_Exercise goal_
Please take the lines from the one holding "1024, 256), dtype=_x0.dtype)" through the one holding "out[name] = jnp.asarray(drawn.astype(out[name].dtype))" in the data below and copy them exactly.

Content starts

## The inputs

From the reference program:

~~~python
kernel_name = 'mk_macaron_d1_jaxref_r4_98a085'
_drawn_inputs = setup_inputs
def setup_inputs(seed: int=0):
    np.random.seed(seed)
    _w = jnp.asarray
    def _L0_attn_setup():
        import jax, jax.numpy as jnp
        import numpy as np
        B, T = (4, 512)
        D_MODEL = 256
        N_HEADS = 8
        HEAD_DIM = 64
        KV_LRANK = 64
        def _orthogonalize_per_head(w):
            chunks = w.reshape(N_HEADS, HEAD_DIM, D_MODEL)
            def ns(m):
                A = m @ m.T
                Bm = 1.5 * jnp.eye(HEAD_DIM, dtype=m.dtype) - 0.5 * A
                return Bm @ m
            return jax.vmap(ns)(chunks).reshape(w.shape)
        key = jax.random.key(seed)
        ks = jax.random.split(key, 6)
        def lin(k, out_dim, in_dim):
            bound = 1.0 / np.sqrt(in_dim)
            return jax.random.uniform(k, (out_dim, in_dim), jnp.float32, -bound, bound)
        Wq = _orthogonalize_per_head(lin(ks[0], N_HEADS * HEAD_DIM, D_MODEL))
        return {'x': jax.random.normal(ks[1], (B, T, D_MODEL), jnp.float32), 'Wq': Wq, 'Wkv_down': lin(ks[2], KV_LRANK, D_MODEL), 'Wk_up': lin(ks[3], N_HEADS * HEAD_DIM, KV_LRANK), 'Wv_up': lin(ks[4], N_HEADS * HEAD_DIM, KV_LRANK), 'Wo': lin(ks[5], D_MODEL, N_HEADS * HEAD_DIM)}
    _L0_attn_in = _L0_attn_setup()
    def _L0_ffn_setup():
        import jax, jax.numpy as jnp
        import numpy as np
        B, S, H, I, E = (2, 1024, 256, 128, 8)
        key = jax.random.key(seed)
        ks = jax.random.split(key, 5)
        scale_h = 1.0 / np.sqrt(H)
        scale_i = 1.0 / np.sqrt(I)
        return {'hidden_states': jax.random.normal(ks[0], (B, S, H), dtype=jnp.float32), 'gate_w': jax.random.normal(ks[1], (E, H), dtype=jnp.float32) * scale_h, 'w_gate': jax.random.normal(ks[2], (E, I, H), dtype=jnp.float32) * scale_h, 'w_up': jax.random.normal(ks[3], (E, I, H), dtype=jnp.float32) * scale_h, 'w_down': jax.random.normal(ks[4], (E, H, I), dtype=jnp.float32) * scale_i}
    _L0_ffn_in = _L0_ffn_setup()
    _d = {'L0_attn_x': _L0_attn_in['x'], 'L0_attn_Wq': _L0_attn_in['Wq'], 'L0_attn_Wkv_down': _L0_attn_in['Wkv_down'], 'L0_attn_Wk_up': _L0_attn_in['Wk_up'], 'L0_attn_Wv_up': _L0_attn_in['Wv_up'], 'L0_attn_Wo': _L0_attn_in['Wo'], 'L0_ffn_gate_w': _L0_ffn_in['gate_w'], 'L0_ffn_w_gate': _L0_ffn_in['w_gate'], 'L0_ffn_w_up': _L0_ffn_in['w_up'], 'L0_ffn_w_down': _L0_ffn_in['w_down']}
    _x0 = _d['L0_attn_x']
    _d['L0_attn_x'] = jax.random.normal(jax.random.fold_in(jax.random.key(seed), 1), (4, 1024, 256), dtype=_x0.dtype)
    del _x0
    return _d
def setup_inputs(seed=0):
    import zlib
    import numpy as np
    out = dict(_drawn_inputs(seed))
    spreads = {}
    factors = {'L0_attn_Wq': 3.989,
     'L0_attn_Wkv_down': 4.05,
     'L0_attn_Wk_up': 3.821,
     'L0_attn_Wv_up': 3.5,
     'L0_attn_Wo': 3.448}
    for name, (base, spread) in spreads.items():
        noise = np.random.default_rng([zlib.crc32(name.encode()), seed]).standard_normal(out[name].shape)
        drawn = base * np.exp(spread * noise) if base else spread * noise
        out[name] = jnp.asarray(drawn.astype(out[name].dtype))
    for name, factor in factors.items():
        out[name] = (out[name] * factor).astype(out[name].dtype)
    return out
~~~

Content ends

_Reply_
    _d['L0_attn_x'] = jax.random.normal(jax.random.fold_in(jax.random.key(seed), 1), (4, 1024, 256), dtype=_x0.dtype)
    del _x0
    return _d
def setup_inputs(seed=0):
    import zlib
    import numpy as np
    out = dict(_drawn_inputs(seed))
    spreads = {}
    factors = {'L0_attn_Wq': 3.989,
     'L0_attn_Wkv_down': 4.05,
     'L0_attn_Wk_up': 3.821,
     'L0_attn_Wv_up': 3.5,
     'L0_attn_Wo': 3.448}
    for name, (base, spread) in spreads.items():
        noise = np.random.default_rng([zlib.crc32(name.encode()), seed]).standard_normal(out[name].shape)
        drawn = base * np.exp(spread * noise) if base else spread * noise
        out[name] = jnp.asarray(drawn.astype(out[name].dtype))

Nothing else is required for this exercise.